For individuals with substantial estates, 2012 presents what may be a “once in a lifetime” opportunity to take advantage of the Federal gift tax exemptions.  Gifts to family members can be a favorable way to “shrink” your estate to avoid estate tax on death.  Here is a summary of what you can give away in 2012 free of Federal gift tax:
  • $13,000 per recipient ($26,000 if your spouse joins in the gift) to an unlimited number of recipients.  So if you have 3 children and 5 grandchildren, you and your spouse can give away $208,000 in 2012 free of Federal gift tax.  In addition, you do not have to report these gifts on a gift tax return and these gifts will not be deducted from your lifetime $5.12 million gift tax exemption.
  • Up to $5.12 million (your current lifetime gift tax exemption) – at least up until December 31, 2012.  After that date Congress is likely to reduce the lifetime exemption, possibly to as low as $1,000,000.  At this writing it is uncertain where Congress will come down on this issue, although the current $5.12 million exemption is not likely to survive.  Gifts that utilize your lifetime exemption must be reported on an annual gift tax return.
  • Gifts to a spouse are not subject to gift tax.
  • Gifts to a qualified charity are not subject to gift tax.  An additional benefit to charitable gifts is their eligibility for a charitable deduction on your Federal income tax return.

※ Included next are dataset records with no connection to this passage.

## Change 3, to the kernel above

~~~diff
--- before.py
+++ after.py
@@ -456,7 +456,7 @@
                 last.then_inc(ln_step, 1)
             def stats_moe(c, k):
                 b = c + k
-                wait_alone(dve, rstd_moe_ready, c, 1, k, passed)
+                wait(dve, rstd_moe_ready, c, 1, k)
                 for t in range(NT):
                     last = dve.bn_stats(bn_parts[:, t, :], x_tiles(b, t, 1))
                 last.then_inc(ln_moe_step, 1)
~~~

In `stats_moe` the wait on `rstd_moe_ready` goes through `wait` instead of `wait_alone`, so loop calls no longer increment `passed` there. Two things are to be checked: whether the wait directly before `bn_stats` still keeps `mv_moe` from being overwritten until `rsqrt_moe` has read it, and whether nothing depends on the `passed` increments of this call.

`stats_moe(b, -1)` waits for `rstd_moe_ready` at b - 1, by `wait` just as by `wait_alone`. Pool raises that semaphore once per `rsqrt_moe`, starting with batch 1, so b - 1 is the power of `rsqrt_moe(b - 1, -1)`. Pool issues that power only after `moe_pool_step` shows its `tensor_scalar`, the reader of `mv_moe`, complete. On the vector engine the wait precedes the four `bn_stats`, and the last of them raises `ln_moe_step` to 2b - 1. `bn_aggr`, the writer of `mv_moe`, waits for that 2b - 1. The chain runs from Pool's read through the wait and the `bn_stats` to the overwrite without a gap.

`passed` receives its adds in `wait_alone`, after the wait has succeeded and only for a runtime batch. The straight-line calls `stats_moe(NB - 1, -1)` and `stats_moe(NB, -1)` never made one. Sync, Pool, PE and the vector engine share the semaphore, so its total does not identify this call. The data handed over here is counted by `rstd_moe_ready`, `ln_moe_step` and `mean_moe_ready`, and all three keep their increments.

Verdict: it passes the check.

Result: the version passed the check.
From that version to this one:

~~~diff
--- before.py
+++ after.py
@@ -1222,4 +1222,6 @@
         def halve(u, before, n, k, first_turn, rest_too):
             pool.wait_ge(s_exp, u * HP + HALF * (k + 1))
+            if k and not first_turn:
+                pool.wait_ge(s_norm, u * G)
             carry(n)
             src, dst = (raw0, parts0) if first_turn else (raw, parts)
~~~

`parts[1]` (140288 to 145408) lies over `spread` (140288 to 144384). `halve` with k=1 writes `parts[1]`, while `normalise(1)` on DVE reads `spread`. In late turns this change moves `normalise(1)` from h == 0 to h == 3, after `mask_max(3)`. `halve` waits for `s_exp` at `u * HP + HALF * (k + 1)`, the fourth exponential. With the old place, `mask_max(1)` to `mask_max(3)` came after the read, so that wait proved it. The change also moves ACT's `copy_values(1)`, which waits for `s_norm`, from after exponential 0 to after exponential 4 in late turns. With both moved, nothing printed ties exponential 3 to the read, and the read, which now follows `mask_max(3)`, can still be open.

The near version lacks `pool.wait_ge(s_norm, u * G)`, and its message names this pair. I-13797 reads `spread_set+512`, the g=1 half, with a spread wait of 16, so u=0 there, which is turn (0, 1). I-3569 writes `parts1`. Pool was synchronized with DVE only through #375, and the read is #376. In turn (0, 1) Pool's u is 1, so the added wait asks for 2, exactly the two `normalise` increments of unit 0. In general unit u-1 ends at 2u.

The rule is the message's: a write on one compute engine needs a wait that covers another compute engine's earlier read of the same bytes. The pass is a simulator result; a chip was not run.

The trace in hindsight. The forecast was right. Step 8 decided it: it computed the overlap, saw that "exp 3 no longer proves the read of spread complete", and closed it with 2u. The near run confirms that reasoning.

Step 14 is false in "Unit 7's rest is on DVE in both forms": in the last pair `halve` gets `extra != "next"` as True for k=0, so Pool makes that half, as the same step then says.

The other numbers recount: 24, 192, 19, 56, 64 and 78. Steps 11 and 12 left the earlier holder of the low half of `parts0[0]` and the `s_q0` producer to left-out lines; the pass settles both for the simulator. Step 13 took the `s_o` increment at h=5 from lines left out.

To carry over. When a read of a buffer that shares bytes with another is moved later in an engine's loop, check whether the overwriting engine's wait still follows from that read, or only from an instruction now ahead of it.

Because the current lifetime gift tax exemption of $5.12 million per person is likely to drop after December 31, 2012, this year presents significant planning opportunities for wealthy individuals who wish to reduce the size of their taxable estate for Federal estate tax purposes.  However, while it is simple to articulate that a husband and wife could give away up to $10.24 million during 2012, thereby significantly reducing the size of their Federal taxable estate, the potentially large tax savings is offset by the notion that you must actually and irrevocably give away this much money or property.  Writing a check this large, even if payable to family members, requires a hard swallow and raises significant collateral questions.  Will you have enough left to live comfortably after the gift?  Are the recipients of the gift capable of managing it properly?  Compounding the dilemma is the fact that to qualify as a gift, the donor must retain no control whatsoever as to its ownership or use by the recipient.  There are no easy answers to these thorny questions.

Where Congress goes after December 31, 2012 remains a mystery and we will do our best to keep you informed on this important issue.